Climate emergency and energy crisis
It is urgent to take into account the energy consumption involved in maintaining the necessary infrastructure of telecommunications networks and data centres operational and serving an increasingly exacerbated consumption. This is even more important in a climate emergency context, when we are immersed in a convulsive energy market and with an increasingly conflictive energy geopolitics.
From the technology sector, trust is placed in new energy efficiency techniques to reduce consumption even though the demand for data increases. It remains to be seen whether these techniques will be able to offset the expected increase in demand. But the impact is not reduced to a purely energy issue or direct emissions of greenhouse gases.
More and more base stations, more antennas and more data processing equipment are going to be needed. In addition, the applications that guide the development of these technologies promote the acquisition of new user devices, such as mobile phones compatible with new generations of networks, virtual reality glasses, brain-machine interfaces and haptic extensions, among others.
Manufacturing all these new infrastructures implies greater pressure in the extraction of materials, including rare earths and other minerals, more production, more transport and a greater number of wastes for which recycling is complicated. In addition to the geopolitical consequences, local conflicts and unequal distribution of wealth and the costs that this entails.
The necessary democratic debate
Given the fragile global socio-ecological situation, about to exceed or having already exceeded some of the planetary limits, we need to critically rethink the need for unlimited growth in data consumption.

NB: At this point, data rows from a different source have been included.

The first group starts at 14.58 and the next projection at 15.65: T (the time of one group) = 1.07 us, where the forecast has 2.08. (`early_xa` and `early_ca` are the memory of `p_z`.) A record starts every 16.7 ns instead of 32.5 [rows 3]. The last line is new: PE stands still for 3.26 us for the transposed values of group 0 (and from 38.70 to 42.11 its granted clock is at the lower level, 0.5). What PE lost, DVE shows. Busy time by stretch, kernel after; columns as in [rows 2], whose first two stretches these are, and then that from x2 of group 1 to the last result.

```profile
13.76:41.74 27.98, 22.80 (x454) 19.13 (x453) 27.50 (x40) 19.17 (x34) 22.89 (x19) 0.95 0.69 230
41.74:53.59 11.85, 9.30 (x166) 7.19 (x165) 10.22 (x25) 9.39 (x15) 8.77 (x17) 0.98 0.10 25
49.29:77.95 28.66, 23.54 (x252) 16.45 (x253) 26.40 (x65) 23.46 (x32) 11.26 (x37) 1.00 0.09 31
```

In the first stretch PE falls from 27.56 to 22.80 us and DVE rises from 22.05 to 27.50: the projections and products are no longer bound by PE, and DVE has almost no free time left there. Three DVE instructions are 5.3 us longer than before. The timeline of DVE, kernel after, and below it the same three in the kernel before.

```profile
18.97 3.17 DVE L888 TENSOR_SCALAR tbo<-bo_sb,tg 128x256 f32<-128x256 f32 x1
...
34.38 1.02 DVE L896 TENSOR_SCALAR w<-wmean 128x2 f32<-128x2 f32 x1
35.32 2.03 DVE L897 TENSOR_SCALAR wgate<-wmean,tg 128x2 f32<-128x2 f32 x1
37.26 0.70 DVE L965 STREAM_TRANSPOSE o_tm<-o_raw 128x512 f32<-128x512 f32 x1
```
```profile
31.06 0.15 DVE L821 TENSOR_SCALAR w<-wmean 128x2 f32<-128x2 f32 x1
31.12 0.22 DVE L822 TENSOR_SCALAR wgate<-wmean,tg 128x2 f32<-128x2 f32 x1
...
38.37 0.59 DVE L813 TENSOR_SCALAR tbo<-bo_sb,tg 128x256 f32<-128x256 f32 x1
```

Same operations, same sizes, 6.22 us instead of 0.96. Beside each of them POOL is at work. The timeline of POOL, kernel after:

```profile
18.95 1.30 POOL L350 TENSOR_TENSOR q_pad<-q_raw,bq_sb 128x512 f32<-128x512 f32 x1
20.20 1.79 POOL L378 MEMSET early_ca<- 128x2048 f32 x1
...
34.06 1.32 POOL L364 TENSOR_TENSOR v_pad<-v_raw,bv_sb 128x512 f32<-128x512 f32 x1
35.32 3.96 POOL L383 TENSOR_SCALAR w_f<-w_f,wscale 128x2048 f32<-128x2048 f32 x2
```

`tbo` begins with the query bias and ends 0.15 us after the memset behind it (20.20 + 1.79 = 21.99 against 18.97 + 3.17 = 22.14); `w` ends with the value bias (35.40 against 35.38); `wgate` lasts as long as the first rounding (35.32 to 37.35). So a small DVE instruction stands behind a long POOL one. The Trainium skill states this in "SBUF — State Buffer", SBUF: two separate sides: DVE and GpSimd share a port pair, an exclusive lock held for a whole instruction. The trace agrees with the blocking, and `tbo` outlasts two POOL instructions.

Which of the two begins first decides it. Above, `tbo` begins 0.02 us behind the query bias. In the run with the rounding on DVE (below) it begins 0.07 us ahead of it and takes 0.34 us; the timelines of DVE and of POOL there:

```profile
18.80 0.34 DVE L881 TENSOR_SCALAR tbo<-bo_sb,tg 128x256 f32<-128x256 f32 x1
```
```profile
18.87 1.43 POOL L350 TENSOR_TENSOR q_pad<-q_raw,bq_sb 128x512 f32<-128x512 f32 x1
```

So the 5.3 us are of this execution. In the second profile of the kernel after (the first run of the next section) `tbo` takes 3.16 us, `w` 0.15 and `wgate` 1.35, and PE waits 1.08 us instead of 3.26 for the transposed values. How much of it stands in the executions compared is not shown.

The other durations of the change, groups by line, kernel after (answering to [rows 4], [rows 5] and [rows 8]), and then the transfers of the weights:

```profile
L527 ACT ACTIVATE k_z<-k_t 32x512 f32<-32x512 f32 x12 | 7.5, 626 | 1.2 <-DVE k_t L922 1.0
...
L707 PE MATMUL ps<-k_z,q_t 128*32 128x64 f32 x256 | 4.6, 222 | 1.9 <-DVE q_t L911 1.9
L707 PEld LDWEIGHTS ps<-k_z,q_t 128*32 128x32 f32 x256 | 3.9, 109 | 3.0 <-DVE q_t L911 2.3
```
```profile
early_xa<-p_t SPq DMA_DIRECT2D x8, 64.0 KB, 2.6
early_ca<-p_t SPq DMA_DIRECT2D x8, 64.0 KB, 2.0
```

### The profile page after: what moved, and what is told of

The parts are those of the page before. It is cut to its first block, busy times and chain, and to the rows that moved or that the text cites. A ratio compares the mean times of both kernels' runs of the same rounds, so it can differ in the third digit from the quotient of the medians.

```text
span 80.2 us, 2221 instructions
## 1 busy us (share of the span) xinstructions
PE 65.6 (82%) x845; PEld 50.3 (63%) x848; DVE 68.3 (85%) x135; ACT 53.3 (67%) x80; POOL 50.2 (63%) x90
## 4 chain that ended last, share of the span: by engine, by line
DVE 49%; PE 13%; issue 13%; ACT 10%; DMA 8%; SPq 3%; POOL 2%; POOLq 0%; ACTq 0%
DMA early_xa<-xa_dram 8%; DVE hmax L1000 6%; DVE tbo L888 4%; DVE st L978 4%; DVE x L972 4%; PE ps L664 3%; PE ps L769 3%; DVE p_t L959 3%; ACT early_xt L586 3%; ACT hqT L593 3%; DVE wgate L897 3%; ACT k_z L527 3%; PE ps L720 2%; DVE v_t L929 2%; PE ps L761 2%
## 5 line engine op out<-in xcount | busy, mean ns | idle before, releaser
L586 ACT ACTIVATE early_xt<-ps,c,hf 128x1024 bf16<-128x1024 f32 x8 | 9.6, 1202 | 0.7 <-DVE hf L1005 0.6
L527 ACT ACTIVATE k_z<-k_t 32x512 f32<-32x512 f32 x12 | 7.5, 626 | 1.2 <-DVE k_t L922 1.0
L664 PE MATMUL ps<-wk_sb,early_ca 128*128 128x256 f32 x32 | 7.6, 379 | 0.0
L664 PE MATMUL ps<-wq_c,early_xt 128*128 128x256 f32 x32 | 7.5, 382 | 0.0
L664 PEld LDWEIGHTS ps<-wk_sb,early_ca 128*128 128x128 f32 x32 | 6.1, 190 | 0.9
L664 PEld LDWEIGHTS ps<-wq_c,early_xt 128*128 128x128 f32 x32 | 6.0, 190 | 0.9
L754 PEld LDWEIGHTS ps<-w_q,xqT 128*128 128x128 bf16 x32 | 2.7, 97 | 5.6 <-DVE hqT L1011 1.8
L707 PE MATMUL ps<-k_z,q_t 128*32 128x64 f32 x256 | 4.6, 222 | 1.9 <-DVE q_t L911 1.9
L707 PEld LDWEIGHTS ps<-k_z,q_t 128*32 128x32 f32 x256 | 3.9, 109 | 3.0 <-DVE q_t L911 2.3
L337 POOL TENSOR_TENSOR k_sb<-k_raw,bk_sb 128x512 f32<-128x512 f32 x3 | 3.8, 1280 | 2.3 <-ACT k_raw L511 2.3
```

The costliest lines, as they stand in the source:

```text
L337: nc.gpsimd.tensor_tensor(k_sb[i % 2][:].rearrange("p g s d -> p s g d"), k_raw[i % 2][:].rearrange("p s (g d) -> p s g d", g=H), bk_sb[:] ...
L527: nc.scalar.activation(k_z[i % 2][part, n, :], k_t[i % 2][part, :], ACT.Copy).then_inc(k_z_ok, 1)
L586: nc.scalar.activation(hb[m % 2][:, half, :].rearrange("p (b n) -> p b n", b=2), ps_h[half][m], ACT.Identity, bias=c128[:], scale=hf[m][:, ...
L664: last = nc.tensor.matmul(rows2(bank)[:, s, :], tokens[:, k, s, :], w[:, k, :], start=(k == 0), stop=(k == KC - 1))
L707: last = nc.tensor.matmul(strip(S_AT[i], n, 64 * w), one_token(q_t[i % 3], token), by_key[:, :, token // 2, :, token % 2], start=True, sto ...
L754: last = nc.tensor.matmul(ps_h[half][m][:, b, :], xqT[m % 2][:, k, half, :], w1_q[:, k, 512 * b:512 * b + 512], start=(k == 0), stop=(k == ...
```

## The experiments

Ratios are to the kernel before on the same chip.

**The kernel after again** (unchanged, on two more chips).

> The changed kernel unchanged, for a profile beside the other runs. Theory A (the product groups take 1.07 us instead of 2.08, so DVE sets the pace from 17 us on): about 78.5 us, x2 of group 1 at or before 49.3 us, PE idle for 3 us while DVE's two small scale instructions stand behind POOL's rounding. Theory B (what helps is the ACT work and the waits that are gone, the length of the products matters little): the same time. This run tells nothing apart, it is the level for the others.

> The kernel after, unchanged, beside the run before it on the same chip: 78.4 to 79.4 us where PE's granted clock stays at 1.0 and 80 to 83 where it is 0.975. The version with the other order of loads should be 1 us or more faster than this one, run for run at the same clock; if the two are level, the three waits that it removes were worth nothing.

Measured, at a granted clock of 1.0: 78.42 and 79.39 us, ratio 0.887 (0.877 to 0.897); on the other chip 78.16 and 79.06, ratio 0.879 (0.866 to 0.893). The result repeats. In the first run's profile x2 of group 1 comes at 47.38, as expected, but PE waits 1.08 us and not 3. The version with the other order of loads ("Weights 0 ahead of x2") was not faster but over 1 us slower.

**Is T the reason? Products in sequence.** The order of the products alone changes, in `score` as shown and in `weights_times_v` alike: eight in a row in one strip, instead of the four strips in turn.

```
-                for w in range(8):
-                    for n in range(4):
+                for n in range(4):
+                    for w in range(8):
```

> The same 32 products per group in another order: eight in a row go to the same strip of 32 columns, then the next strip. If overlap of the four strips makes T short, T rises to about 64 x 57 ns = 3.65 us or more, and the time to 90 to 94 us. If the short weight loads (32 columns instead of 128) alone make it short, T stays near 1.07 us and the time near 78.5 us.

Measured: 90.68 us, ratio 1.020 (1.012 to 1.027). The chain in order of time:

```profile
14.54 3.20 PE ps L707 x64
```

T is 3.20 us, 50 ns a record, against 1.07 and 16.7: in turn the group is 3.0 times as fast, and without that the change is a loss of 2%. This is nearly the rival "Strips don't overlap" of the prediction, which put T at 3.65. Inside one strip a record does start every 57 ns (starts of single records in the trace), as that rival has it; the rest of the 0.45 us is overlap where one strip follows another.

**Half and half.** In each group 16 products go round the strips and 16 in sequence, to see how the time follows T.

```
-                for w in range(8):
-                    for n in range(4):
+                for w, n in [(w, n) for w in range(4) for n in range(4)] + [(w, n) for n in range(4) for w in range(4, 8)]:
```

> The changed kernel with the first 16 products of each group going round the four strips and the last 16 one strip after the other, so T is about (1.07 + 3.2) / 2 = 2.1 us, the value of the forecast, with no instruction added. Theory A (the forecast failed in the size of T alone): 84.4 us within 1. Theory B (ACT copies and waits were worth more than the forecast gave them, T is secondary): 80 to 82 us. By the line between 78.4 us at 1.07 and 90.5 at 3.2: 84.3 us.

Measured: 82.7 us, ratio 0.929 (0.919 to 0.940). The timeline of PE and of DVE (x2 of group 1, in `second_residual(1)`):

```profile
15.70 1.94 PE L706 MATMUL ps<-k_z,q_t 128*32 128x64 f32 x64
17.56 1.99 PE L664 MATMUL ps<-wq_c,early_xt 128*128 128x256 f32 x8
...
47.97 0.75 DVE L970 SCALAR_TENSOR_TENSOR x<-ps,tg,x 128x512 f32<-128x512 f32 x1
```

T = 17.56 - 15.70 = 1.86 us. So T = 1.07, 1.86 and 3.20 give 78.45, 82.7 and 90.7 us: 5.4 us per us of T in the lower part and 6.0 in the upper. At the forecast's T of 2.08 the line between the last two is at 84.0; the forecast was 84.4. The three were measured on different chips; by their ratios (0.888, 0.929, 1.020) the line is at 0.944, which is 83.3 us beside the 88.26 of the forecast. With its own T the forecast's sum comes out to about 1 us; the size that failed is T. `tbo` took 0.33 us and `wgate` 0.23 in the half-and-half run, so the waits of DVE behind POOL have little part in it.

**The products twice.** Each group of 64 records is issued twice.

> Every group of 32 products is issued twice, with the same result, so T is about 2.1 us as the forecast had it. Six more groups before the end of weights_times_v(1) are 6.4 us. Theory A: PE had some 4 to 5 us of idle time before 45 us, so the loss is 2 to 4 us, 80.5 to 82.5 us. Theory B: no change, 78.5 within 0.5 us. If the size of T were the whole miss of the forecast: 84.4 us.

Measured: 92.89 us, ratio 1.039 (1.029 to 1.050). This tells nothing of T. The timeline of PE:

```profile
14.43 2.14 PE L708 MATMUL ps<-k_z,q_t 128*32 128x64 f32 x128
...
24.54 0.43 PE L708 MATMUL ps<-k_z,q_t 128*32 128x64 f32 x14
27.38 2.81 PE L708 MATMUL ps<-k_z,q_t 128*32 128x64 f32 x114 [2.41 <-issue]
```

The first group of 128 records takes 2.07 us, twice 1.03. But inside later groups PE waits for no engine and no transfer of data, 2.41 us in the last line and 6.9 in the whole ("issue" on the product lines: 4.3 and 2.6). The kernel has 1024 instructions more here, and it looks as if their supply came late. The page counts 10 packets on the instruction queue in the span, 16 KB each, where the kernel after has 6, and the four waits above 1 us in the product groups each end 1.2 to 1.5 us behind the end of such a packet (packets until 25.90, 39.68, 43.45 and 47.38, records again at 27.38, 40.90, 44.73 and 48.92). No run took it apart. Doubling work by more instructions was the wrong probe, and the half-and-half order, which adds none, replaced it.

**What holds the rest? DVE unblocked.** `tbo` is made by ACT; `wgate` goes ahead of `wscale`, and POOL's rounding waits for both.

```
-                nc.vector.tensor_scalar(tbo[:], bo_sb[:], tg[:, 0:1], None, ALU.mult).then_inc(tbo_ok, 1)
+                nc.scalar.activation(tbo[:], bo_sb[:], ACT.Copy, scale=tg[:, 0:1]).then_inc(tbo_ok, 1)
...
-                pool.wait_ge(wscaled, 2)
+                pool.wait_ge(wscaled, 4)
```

Can we, as a society, think of alternatives to the demand for more (digital) connection and (data) speed? Perhaps we can start by closing the digital gap, without creating new demands that imply ever greater consumption and higher speed.
Obviously, this requires a democratic debate that is not dominated by the impositions of the market. In turn, in the face of the most techno-optimistic discourses, it is necessary to evaluate the impact of the technological solutions themselves focused on mitigating environmental crises, taking into account the increase in demand for data and the need for equipment and new digital infrastructures that requires its implementation.
We need to start considering digital equipment and infrastructure as a scarce commodity, with significant material and energy implications.
To alleviate the increasing pressure in the extraction, production, distribution of materials and equipment, as well as in the management of technological waste, it is necessary to reduce planned obsolescence, increase hardware modularity and extensibility, as well as future-proof design.
These directions of change are not only technological, but involve political and social interventions. It is important to democratise the debates on digitisation, and specifically on 5G/6G, to prevent technological development from being dictated only by market logic.
It is the task of civil society, academia and citizens in general to imagine other possible futures that do not go through the imperative of unlimited growth of digital consumption.